Pengganti Daging dan Telur, pasti semua orang berpikir; .....ikann....ayamm..... Namun kalau orang kita, ayam pun dianggap sebagai daging, ya daging ayam.. Hehehe...Kalau di Surabaya, ikannya banyak, ada ikan ayam,ikan tahu, ikan tempe ikan telur, ikan gurami, dan lain-lain, karena "ikan" artinya adalah "lauk", sehingga ketika ditanya "ikannya apa", itu artinya.... "lauknya apa..."
Ya pasti ikan, ikan yang sebenarnya, adalah makanan substitusi untuk suplai protein. Apalagi kalau di Banjarmasin, Kota Seribu Sungai, sejuta menu ikan. Ikan haruan, ikan patin, ikan lais, kepiting, udang, ikan jelawat, ikan kelabau, dan masih banyak lagi. Pasti yang non Kalimantan, agak terheran-heran karena ikan varian sungai di Kalimantan lebih eksotik ketimbang yang pernah kita dengar.
Kalau di Jawa, pengganti daging dan telur bisa merujuk ke ikan gurami yang mihil enak gurih, ikan mujahir yang banyak ditemui di sungai, bethik, lele, belut, wader cethul, dan juga masih banyak lagi. Sayangnya, seiring dengan fenomena mengeringnya sungai-sungai di Jawa, varian ikan semakin sedikit, dan sebagian dimangsa ikan predator yakni lele dan gabus. Akibatnya, jenis ikan semakin sedikit yang bisa ditemukan sebagai pengganti daging dan telur.
Tempe dan tahu, menjadi pilihan murah dan utama untuk sebagian warga Nusantara. Berbahan kedelei import dari Amerika, Brazil, Kanada, Uruguay, tempe pun menjadi favorit bagi warga desa maupun kota, tidak menyadari kalau bahan dasar tempe bul import. BAhkan periode tahun 2020 yang lalu, suplai import kedelei mencapai 7,2 juta ton, dengan nilai lebih dari 10 trilyun rupiah.
Sayur Bunga Tigaron
Nah, ketimbang memperbincangkan protein pengganti daging telur yang mainstream itu, ini ada sayuran langka dari negeri Seribu Sungai, namanya Sayur Bunga Tigaron, lazim di Sampit dan Banjar dinamakan sebagai Tigaron Bejaruk.

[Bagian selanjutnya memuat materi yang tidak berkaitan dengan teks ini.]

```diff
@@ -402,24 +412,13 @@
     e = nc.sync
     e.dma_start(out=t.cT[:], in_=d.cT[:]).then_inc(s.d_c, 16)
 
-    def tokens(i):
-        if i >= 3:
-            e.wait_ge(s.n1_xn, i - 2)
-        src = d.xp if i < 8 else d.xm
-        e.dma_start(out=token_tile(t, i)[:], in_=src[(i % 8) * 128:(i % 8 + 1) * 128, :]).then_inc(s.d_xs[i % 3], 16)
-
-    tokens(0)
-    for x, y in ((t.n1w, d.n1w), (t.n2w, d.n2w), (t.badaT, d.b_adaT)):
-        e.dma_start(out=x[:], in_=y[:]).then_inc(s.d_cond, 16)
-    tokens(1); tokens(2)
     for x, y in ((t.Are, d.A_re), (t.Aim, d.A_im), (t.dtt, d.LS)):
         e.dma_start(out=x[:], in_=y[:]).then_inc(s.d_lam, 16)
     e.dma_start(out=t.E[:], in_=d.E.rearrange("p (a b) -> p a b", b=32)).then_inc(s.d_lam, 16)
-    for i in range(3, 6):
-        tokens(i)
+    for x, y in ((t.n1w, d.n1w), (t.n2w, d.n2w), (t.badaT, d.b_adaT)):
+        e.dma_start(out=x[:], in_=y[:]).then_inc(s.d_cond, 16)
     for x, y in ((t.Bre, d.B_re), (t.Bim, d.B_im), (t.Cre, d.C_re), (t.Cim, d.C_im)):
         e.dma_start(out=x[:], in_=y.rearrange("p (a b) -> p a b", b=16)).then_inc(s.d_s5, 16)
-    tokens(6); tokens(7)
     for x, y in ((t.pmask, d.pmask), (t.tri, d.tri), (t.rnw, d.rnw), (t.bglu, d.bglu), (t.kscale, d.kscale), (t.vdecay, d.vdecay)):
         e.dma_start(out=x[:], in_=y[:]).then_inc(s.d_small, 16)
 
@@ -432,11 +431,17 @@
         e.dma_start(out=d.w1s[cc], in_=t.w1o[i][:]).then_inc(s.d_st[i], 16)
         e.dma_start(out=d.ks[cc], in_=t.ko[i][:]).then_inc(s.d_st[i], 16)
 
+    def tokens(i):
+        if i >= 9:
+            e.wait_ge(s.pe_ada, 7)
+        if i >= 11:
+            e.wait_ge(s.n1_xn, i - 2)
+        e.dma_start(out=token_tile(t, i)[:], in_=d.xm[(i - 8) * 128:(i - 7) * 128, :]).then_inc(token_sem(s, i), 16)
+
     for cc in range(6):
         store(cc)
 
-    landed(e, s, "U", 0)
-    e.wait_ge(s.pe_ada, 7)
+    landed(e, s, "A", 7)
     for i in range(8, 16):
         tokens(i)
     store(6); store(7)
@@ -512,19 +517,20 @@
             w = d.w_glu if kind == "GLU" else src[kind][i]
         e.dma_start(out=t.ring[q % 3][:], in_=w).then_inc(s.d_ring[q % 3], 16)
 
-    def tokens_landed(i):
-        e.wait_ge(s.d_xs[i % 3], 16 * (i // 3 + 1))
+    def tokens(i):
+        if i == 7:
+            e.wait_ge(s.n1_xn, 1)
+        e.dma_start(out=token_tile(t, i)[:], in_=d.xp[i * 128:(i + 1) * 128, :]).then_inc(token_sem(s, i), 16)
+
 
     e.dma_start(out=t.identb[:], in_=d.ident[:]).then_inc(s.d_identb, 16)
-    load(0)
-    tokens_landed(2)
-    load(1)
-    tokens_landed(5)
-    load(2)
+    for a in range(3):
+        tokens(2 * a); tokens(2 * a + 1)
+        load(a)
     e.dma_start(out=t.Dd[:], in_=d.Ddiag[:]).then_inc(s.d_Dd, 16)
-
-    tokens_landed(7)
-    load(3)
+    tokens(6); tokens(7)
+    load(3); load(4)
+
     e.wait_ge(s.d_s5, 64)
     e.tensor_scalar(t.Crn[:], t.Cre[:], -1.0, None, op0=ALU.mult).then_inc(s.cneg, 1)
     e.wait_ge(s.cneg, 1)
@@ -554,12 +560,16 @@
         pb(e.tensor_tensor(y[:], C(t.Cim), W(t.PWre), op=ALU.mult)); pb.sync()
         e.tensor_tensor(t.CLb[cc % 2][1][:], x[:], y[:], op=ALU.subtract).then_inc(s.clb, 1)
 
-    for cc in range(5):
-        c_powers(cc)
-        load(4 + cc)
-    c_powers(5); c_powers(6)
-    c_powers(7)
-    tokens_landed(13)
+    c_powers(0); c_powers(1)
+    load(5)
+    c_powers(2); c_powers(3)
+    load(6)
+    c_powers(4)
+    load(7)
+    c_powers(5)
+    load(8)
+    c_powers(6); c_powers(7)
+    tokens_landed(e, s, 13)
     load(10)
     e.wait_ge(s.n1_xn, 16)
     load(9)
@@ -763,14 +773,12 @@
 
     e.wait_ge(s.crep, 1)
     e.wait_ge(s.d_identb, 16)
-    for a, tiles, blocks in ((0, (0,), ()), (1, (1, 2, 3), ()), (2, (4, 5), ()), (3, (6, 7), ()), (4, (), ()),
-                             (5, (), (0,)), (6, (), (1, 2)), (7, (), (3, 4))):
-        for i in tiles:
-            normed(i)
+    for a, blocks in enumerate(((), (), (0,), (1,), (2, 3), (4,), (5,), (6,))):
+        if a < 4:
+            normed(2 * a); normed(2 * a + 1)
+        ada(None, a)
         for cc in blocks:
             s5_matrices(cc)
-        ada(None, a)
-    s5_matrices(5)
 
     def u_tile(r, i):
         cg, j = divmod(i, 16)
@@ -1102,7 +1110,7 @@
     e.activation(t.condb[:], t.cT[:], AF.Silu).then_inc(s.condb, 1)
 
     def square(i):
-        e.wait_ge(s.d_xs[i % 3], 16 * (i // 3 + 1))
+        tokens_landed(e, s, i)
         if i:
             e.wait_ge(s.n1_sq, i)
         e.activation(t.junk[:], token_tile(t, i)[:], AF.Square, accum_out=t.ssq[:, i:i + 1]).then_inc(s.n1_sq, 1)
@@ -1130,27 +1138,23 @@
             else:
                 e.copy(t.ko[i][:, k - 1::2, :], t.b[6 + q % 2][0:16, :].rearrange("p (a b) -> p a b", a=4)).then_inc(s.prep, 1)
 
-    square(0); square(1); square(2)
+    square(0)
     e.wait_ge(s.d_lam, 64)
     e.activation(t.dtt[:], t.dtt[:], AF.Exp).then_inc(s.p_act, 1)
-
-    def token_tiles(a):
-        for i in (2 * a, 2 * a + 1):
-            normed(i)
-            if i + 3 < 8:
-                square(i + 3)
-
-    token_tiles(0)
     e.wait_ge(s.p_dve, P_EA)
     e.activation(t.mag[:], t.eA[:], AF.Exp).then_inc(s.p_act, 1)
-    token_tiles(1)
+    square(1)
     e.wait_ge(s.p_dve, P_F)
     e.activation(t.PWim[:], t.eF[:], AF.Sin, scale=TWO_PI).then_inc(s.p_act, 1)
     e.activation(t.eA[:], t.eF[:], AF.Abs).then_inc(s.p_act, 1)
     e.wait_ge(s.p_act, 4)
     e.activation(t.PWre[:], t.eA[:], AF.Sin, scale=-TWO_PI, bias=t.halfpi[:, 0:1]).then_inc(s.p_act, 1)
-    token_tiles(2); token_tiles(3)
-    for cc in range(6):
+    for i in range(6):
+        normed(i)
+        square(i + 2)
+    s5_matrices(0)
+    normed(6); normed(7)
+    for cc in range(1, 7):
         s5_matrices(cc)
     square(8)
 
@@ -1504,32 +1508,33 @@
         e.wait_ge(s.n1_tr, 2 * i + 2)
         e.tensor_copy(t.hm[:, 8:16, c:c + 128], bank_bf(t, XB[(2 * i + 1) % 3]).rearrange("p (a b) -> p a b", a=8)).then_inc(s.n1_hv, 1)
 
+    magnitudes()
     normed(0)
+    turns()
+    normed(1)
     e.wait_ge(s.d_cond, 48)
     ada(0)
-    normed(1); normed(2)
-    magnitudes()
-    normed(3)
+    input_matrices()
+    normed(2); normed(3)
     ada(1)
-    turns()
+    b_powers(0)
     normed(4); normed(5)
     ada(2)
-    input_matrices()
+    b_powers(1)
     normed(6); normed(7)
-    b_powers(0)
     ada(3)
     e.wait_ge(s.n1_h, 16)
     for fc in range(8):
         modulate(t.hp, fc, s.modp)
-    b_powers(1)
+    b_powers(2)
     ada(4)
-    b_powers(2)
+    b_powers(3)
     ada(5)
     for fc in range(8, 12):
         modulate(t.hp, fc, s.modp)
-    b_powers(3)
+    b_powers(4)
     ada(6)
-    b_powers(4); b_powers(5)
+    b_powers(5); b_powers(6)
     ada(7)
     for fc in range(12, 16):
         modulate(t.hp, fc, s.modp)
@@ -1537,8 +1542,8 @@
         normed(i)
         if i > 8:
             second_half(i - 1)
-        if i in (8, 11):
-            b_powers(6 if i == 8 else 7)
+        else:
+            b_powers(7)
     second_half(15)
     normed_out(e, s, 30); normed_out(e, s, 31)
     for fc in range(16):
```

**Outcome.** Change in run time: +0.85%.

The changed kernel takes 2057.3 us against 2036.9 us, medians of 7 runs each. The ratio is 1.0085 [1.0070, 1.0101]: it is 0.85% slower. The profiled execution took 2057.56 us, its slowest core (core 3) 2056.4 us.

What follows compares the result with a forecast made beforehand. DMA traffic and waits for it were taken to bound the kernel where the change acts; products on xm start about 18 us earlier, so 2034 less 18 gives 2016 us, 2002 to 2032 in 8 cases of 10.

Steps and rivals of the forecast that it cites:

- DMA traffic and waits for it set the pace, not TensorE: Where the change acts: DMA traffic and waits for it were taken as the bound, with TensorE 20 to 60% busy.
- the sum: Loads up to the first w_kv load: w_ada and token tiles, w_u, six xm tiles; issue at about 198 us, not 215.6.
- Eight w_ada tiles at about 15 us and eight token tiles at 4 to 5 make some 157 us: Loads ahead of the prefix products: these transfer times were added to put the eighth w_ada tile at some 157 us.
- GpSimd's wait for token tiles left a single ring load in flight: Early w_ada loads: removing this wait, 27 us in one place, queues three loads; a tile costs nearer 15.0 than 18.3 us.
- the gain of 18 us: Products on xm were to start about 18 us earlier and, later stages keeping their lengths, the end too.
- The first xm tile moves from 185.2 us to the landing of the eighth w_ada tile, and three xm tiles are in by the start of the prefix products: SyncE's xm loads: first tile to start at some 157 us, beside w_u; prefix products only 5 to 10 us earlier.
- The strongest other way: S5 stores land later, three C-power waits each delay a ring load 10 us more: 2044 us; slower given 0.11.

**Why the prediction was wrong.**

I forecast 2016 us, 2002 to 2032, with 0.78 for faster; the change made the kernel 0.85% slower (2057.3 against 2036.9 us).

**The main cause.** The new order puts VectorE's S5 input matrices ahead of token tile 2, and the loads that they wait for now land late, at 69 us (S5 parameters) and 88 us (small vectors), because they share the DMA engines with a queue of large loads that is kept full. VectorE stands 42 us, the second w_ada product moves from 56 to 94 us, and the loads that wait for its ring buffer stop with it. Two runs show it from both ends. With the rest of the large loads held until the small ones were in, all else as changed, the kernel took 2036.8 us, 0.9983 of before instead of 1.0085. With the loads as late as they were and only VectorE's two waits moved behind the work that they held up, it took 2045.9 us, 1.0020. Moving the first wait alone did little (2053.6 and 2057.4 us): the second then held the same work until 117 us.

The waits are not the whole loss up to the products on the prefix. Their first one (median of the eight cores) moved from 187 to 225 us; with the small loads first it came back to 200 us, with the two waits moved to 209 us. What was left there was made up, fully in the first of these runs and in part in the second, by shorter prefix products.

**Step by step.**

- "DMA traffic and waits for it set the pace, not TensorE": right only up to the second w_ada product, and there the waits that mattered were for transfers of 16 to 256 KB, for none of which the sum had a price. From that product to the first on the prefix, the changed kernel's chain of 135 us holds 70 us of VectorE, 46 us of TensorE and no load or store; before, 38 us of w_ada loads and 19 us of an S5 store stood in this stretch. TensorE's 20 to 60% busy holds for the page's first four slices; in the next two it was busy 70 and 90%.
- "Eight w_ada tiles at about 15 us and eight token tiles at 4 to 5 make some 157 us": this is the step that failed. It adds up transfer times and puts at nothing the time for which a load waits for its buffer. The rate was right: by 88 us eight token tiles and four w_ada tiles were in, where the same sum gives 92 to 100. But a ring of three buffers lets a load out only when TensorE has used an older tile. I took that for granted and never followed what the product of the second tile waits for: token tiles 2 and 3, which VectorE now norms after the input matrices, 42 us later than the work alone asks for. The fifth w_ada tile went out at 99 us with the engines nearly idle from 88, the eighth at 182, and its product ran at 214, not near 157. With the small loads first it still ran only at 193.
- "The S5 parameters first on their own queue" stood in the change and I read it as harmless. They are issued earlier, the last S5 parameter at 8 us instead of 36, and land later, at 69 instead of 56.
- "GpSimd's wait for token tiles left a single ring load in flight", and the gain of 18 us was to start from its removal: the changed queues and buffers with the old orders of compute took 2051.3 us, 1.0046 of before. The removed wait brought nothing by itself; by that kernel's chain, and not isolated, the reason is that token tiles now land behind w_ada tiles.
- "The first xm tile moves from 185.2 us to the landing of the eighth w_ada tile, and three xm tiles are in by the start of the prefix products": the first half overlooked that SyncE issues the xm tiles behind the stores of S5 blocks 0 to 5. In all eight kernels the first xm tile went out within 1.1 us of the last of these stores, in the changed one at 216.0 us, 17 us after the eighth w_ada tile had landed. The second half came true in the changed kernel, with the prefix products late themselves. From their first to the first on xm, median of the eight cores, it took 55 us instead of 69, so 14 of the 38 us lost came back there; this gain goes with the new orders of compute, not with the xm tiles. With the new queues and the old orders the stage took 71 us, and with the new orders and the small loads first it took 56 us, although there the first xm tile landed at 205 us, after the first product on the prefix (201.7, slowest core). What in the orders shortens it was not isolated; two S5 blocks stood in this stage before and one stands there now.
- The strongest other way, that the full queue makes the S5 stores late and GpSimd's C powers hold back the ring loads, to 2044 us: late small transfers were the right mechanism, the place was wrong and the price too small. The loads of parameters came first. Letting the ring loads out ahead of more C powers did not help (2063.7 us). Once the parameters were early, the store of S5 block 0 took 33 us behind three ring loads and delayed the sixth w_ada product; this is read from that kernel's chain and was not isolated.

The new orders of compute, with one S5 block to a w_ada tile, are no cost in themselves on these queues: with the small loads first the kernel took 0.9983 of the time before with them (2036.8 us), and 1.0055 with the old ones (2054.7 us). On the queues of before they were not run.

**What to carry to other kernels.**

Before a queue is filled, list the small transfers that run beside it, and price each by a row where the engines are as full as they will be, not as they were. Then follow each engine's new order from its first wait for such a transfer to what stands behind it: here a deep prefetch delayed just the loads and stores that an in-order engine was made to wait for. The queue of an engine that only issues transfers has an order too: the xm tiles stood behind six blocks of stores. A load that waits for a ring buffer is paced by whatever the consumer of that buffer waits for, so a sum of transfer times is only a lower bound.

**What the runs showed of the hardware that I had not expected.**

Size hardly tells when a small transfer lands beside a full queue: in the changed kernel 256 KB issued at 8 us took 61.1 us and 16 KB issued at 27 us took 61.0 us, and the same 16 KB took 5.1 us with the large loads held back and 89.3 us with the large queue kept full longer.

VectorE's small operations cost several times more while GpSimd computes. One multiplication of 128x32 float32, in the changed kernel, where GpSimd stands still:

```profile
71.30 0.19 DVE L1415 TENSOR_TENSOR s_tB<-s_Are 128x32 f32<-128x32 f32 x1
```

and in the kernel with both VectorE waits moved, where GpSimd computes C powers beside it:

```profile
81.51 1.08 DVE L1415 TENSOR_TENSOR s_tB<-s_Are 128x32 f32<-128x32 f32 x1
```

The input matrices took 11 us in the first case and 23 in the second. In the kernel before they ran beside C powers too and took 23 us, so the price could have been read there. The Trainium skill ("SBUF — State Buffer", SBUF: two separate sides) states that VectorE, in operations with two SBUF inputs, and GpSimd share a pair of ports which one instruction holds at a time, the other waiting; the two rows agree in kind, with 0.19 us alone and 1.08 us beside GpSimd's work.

Rasanya kemrenyes kadang kemriyuk, kayak kita makan kangkung. Jika dibumbui dengan rasa yang sesuai lidah, maka mirip dengan oseng sayur. Namun rasa yang asli, gurih netral khas sayur alamiah tanpa bumbu yang tajam.
Pada saat masuk ke perut, rasanya adem enak dengan kandungan serat yang banyak. Jadi, enak nyaman seperti kalau kita makan karedok, atau sayur kukus campur ala gudangan jawa. Sayangnya memang, sayuran ini pun diyakini semakin langka, tidak mudah ditemukan.
Selain tergantung pada musim berbunga pohon Tigaron, juga pohonnya sendiri juga langka. Selain itu, sebagian generasi muda kok seakan tergiring berselera makan kepada menu menu fast food dan junk food.
Jadi, kayaknya memang perlu dilakukan edukasi kulineri, agar lidah terlatih mengkonsumsi varian makanan yang lebih bergizi dan kaya serat.
Demikian cerita dari KOta Banua Nan Bungas, satur Tigaron semoga semakin populer lagi untuk kebutuhan gizi masyarakat kita. Juga supaya kita mampu memilih alternatif selain daging dan telur.